Universities depend on their international student body. Almost half, or 40.1%, of enrolled PhD students at MIT are international. These students enter into agreements with MIT — visa sponsorship codified in Form I-20, enrollment contracts, housing guarantees, and funding commitments. When the government forcibly violates this agreement through no misdeed of either the student or the university, this encroaches on the university’s freedom. It compromises the university’s ability to seek and attract talent overseas, as well as its ability to maintain a diverse student body. It renders previous commitments between students and universities less binding, creating insecurity for all affected groups.
All the students detained have no evidence of being involved in violent protests or harassment. There have been plenty of people who were. Why detain the ones who were not, especially if you are ostensibly trying to protect Jews?
I see an obvious explanation: if the detained students had committed any crimes, it would have been easy for innocent immigrant scholars to feel safe. In contrast, any immigrant student can associate with another immigrant student who has done nothing but express their opinion. This creates an atmosphere of fear and makes immigrants, especially international scholars and ethnic minorities, want to hide, which is what Trump desires.
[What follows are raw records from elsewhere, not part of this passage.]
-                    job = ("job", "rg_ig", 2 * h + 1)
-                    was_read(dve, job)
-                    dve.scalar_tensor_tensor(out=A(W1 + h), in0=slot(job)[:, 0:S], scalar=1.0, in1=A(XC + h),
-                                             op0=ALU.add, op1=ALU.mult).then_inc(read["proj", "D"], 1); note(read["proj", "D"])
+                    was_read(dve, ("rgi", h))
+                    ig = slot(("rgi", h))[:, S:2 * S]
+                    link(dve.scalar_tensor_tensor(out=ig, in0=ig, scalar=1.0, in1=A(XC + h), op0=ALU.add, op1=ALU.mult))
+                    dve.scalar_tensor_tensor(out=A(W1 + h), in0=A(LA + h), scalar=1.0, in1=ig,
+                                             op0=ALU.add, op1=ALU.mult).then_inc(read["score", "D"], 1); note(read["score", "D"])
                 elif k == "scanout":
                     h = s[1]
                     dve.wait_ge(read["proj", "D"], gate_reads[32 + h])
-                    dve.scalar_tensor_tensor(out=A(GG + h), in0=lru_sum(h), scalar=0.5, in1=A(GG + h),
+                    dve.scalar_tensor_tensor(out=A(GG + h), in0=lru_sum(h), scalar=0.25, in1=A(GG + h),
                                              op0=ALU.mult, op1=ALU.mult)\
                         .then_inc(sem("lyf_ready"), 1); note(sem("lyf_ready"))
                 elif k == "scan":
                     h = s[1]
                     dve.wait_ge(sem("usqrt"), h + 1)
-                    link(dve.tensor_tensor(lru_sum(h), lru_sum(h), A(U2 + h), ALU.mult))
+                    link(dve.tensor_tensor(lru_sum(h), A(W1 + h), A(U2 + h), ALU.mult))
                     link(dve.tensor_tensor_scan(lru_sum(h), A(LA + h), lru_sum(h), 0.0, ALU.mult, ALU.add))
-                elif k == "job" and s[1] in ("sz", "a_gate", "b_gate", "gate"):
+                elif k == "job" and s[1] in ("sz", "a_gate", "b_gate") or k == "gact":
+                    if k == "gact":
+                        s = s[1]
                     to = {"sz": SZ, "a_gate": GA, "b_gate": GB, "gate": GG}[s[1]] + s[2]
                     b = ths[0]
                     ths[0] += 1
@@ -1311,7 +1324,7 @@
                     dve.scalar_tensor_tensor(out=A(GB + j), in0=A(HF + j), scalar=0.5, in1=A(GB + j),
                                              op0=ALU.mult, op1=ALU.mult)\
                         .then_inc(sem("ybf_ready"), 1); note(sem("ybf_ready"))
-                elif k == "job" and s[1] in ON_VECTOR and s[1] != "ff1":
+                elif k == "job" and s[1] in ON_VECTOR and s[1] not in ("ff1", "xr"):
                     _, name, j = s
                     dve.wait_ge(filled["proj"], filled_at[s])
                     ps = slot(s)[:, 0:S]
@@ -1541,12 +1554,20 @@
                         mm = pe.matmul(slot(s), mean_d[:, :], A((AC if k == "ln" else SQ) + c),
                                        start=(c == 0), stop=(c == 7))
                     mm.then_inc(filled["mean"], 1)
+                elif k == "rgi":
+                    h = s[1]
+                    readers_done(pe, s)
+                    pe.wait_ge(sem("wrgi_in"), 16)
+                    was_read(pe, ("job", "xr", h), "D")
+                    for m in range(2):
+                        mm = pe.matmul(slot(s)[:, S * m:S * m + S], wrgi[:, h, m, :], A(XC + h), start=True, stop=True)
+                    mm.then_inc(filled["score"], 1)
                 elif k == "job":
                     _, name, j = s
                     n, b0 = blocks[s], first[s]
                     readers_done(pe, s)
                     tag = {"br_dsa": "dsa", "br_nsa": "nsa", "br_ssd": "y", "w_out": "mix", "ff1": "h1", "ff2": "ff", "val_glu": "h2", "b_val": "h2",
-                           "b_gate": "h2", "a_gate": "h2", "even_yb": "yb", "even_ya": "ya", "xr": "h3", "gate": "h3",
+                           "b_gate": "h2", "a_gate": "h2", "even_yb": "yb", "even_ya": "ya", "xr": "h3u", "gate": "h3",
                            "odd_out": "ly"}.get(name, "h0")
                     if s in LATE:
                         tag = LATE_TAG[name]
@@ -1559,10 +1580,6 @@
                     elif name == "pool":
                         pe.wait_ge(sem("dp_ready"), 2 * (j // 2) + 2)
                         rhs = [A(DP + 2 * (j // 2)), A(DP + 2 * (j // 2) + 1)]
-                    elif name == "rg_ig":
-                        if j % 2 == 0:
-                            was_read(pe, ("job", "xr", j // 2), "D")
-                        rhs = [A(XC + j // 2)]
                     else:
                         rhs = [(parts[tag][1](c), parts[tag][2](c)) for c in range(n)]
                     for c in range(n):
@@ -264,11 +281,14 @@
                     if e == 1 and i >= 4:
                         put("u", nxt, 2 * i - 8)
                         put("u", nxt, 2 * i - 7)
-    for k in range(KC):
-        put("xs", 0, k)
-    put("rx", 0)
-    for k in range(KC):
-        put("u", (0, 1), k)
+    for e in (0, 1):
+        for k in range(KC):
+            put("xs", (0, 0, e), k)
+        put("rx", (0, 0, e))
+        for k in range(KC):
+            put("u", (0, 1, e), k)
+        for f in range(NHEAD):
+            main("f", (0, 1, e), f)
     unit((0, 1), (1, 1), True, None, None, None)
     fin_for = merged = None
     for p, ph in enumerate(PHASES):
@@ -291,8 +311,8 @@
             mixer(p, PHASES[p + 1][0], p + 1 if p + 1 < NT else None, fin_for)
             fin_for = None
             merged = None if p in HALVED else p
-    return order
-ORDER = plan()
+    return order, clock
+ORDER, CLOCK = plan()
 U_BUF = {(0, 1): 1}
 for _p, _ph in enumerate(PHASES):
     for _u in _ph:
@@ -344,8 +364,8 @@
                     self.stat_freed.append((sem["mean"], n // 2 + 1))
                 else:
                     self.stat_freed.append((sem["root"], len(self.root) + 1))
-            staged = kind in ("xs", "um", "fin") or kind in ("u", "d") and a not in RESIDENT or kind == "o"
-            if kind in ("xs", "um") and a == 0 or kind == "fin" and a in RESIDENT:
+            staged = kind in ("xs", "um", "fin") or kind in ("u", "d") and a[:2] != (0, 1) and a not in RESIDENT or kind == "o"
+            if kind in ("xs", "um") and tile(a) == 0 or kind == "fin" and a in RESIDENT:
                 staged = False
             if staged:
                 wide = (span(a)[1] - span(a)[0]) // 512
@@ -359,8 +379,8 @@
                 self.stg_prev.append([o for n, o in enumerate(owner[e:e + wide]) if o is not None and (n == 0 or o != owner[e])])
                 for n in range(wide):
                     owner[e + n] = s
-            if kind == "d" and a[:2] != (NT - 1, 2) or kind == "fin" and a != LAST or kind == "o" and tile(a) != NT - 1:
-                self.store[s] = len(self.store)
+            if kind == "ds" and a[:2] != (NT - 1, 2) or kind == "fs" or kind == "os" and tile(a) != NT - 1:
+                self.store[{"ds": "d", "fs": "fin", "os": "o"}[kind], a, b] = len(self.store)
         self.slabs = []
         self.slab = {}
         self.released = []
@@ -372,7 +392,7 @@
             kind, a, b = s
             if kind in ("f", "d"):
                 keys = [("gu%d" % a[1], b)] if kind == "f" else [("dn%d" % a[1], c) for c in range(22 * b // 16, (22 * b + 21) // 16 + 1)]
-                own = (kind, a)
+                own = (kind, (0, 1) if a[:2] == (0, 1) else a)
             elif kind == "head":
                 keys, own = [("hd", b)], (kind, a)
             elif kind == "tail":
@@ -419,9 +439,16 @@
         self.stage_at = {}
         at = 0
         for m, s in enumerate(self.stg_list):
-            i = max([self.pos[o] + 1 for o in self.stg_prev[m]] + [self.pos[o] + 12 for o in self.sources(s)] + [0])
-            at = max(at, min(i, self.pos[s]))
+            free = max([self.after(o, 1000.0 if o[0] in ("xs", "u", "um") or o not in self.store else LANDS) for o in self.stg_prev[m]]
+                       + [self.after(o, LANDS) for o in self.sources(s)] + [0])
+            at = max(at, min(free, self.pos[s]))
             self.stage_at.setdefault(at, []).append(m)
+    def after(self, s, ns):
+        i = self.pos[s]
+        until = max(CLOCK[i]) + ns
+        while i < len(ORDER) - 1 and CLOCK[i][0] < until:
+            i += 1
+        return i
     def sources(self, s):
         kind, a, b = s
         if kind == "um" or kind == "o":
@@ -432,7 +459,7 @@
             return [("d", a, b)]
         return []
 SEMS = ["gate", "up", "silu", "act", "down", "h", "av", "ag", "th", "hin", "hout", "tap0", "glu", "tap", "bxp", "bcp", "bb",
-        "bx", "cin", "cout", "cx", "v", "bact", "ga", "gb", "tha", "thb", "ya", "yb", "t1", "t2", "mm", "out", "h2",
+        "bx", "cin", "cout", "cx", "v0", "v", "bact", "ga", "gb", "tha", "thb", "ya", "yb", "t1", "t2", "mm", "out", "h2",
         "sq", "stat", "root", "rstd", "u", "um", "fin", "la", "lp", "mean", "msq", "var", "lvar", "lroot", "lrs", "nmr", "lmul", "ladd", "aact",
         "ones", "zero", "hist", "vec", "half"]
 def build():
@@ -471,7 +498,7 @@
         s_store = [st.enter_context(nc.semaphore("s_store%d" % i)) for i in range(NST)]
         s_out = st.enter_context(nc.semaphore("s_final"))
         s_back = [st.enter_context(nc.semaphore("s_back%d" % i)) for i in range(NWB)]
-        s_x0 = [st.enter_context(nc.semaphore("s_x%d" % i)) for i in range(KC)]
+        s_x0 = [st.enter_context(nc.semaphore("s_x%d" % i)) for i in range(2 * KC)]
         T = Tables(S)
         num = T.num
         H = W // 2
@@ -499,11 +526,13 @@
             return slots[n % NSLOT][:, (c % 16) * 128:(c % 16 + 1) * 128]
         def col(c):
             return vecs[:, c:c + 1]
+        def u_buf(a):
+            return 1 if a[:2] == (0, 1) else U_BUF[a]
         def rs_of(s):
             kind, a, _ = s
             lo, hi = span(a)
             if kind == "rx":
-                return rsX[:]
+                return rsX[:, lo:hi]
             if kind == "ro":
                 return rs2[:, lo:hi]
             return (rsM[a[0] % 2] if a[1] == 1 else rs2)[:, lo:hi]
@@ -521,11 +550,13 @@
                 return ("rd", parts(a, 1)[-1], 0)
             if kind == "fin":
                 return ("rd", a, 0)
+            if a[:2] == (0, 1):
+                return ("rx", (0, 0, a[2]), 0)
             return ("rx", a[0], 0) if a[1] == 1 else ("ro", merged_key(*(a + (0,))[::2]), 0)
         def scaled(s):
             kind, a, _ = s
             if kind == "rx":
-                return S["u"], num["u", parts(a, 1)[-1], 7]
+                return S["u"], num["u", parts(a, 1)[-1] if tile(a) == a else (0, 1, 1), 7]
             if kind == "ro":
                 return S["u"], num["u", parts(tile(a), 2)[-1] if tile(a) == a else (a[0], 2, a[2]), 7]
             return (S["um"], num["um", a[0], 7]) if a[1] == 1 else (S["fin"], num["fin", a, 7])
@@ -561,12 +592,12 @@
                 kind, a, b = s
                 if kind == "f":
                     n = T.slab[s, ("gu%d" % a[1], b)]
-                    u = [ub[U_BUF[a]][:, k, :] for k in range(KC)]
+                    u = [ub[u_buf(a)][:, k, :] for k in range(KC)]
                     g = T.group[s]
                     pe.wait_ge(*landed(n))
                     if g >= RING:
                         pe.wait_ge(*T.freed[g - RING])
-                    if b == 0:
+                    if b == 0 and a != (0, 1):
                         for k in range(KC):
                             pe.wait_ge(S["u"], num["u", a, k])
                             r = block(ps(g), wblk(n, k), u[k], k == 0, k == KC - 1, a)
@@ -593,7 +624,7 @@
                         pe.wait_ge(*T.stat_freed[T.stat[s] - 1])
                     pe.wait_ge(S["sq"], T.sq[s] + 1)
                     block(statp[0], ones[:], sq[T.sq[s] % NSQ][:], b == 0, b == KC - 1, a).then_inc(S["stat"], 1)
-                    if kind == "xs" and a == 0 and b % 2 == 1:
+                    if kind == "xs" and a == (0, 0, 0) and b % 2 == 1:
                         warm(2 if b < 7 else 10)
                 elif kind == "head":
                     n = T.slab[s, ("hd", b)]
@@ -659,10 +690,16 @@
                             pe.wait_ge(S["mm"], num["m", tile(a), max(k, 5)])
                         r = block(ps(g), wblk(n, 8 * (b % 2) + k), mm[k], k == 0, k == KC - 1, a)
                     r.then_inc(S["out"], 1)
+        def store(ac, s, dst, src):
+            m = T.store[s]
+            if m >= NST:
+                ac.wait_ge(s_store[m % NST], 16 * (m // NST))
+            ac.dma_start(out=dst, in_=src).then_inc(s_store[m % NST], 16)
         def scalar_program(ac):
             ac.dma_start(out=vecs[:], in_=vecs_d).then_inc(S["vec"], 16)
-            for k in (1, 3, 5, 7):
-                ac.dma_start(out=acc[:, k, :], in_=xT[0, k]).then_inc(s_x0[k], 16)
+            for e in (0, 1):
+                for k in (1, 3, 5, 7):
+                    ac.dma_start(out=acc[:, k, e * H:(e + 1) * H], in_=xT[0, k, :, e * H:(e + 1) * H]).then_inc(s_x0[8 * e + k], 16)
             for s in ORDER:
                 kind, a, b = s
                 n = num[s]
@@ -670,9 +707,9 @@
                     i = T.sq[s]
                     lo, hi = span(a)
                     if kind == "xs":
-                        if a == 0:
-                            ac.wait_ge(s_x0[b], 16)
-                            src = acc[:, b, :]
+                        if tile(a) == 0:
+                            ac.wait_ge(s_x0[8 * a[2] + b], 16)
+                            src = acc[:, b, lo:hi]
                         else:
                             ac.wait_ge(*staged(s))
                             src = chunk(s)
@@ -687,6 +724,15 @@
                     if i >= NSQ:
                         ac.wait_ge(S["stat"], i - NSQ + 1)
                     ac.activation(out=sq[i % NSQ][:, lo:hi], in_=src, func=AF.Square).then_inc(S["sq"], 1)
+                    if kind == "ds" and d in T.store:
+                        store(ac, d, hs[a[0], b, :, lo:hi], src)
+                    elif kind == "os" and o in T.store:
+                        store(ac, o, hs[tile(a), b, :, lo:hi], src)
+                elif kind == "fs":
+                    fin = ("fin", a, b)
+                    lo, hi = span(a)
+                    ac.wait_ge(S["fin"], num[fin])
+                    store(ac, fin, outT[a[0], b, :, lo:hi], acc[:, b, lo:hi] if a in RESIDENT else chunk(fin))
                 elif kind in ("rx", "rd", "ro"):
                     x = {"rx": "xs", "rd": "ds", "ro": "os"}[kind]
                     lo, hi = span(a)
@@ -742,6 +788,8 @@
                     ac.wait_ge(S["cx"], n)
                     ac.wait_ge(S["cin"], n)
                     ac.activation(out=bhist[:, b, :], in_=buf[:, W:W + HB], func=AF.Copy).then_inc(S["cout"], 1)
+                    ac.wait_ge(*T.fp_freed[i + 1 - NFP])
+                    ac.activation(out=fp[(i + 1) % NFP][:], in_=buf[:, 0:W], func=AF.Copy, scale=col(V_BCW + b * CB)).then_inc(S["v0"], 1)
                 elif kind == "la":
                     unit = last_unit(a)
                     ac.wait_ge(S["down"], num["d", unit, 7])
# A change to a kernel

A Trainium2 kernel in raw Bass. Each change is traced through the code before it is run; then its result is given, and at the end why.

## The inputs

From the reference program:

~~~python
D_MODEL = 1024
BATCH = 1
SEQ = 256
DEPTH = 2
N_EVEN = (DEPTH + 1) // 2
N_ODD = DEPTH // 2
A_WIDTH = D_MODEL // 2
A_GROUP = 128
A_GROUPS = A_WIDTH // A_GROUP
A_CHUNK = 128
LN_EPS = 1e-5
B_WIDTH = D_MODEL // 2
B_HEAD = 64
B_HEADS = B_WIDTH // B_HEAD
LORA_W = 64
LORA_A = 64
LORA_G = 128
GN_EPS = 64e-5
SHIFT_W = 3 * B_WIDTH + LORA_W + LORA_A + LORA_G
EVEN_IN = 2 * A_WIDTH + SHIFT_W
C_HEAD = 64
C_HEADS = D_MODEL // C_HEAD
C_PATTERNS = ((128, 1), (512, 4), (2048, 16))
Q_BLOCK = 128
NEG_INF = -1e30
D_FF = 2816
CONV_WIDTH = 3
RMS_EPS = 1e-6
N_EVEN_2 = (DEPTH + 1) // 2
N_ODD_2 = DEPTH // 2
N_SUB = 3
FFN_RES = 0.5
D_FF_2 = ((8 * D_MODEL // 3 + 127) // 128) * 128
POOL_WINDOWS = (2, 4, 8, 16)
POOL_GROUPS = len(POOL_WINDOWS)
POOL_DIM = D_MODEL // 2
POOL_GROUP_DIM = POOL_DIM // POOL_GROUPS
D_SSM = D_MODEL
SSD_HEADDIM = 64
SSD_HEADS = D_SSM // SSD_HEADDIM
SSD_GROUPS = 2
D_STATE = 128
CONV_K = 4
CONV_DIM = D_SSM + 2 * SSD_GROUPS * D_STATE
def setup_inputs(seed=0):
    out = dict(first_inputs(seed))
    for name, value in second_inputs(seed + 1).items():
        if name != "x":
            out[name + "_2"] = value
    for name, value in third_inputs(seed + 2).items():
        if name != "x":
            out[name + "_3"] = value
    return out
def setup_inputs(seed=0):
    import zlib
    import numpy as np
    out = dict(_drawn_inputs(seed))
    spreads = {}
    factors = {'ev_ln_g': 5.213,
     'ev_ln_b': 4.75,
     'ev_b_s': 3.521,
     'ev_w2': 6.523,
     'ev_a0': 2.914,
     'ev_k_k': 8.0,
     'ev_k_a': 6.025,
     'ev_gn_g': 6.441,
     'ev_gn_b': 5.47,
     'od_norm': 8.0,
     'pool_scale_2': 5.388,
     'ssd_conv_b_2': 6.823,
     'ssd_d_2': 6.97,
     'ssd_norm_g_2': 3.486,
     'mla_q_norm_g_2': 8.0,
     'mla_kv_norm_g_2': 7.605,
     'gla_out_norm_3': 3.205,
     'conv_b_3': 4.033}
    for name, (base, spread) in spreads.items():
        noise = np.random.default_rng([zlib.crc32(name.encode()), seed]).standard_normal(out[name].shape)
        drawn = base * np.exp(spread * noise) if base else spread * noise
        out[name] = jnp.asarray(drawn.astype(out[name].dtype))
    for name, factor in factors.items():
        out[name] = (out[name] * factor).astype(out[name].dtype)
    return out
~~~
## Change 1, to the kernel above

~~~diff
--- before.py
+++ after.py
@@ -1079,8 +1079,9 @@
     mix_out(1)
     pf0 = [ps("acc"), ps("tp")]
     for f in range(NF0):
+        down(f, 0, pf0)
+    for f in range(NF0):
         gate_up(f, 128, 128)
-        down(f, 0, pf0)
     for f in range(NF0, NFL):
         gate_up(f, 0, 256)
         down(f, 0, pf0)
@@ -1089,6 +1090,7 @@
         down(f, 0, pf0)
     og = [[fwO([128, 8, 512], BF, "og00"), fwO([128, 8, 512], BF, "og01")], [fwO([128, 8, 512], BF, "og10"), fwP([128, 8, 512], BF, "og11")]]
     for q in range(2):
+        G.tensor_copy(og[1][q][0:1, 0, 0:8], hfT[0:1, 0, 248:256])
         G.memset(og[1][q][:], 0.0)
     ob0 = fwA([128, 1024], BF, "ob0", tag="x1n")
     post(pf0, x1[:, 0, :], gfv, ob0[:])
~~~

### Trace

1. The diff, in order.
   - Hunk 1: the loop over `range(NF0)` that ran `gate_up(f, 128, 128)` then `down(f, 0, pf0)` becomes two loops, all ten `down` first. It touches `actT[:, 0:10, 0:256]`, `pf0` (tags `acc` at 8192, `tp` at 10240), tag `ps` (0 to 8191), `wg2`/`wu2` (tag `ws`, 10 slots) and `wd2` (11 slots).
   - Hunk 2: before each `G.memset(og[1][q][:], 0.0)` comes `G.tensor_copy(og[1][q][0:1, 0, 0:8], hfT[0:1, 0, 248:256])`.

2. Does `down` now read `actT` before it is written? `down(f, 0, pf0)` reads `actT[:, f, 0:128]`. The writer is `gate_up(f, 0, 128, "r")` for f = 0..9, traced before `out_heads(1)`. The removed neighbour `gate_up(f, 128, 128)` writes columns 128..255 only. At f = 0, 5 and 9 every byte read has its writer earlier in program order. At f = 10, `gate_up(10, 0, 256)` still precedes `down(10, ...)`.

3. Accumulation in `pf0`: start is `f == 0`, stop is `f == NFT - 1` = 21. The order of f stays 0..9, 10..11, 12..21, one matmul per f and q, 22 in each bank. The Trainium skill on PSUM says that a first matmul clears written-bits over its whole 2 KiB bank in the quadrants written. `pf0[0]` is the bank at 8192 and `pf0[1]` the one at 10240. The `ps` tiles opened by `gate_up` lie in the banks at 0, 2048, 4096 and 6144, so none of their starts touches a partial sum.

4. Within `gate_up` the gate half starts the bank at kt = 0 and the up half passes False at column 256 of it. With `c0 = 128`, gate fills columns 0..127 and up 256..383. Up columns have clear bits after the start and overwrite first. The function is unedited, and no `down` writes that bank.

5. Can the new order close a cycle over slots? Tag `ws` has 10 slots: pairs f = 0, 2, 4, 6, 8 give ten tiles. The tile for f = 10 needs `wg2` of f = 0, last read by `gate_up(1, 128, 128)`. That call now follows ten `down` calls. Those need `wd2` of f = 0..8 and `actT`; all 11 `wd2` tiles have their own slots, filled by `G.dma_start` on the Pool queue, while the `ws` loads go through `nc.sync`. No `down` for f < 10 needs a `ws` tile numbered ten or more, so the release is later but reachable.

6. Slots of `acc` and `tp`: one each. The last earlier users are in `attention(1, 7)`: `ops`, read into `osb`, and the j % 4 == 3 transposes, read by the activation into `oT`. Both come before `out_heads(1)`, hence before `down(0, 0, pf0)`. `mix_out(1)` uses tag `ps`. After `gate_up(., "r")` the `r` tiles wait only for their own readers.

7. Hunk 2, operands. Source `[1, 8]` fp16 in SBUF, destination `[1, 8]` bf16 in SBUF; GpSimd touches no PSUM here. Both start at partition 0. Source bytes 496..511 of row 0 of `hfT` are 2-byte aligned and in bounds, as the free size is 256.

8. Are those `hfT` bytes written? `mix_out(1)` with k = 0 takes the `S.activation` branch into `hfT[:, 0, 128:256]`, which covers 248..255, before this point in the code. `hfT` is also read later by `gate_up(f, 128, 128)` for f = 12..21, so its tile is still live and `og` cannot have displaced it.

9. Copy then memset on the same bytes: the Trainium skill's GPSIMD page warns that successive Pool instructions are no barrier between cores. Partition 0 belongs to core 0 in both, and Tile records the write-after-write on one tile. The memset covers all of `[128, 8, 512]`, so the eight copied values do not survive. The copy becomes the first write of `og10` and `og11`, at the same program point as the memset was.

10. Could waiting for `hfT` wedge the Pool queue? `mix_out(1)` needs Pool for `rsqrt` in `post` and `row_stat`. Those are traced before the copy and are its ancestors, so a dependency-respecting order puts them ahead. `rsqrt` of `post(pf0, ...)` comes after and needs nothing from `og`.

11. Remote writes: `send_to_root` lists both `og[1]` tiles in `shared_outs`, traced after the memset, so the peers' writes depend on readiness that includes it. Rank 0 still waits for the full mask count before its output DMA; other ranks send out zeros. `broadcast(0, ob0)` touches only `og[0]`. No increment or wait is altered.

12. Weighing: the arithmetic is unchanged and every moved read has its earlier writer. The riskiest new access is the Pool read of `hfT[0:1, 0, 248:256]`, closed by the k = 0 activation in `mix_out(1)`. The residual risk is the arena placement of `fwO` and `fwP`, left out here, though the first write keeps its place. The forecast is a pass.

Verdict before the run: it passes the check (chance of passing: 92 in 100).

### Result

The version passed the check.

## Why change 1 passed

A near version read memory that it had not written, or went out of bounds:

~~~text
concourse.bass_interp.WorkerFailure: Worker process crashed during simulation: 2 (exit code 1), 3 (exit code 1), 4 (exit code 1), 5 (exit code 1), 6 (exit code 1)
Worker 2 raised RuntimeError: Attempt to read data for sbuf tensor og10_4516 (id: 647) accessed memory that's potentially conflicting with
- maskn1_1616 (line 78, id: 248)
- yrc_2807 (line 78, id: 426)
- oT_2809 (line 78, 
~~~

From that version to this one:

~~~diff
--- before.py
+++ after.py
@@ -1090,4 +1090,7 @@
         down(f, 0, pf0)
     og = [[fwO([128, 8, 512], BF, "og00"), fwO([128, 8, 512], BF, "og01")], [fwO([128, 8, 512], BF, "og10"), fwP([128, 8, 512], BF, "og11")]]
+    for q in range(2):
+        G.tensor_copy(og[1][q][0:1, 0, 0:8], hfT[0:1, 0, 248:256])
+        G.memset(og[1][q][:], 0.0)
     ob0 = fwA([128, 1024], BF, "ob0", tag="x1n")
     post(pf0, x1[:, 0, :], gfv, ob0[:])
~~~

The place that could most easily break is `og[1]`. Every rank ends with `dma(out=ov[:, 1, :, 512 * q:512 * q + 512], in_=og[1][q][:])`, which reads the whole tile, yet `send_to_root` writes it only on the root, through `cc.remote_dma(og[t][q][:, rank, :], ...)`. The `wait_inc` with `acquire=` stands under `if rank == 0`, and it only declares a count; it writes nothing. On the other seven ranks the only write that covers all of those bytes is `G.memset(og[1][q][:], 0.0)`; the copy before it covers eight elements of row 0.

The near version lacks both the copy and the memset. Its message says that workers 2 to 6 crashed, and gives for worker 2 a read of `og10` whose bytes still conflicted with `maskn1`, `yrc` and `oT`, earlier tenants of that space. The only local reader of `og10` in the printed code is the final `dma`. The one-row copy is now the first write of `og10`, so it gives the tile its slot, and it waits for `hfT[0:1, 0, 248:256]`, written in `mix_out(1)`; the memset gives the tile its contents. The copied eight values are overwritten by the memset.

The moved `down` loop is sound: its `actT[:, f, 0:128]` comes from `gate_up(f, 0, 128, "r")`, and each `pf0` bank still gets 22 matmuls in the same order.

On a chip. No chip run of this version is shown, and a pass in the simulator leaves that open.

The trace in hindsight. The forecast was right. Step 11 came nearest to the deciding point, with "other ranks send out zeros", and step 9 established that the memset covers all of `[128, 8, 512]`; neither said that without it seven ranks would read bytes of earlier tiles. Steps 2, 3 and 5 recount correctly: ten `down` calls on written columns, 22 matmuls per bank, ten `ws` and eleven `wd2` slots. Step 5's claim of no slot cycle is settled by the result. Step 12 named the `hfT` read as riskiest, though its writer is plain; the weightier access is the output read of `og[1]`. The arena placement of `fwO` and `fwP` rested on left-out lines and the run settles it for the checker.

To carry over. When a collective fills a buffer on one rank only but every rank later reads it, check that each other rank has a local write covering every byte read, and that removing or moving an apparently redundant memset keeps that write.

Knowing that ICE — Trump’s sidekicks — are prowling just a mere block away from my house in Medford, Mass., targeting visa and green card holders from top universities, is highly disconcerting. Trump wants us, immigrants or those who associate with immigrants, to be silent. I believe we should do precisely the opposite. Because, after all, isn’t detention and deportation more frightening than the alternative of living with human rights violations? I see no reason to fight to stay in Trumpsylvania. I would rather fight to not let the U.S. turn into a dystopia and fight to save the world from another deranged superpower.
Revekka Gershovich is a predoctoral research assistant at MIT Sloan with research interests in political economy — particularly propaganda, censorship, social media, and news. She has previously worked with non-profits supporting refugees and political prisoners in Russia and Ukraine, including OVD-Info, the Center for Refugee Children, and the Global Disaster Relief Team.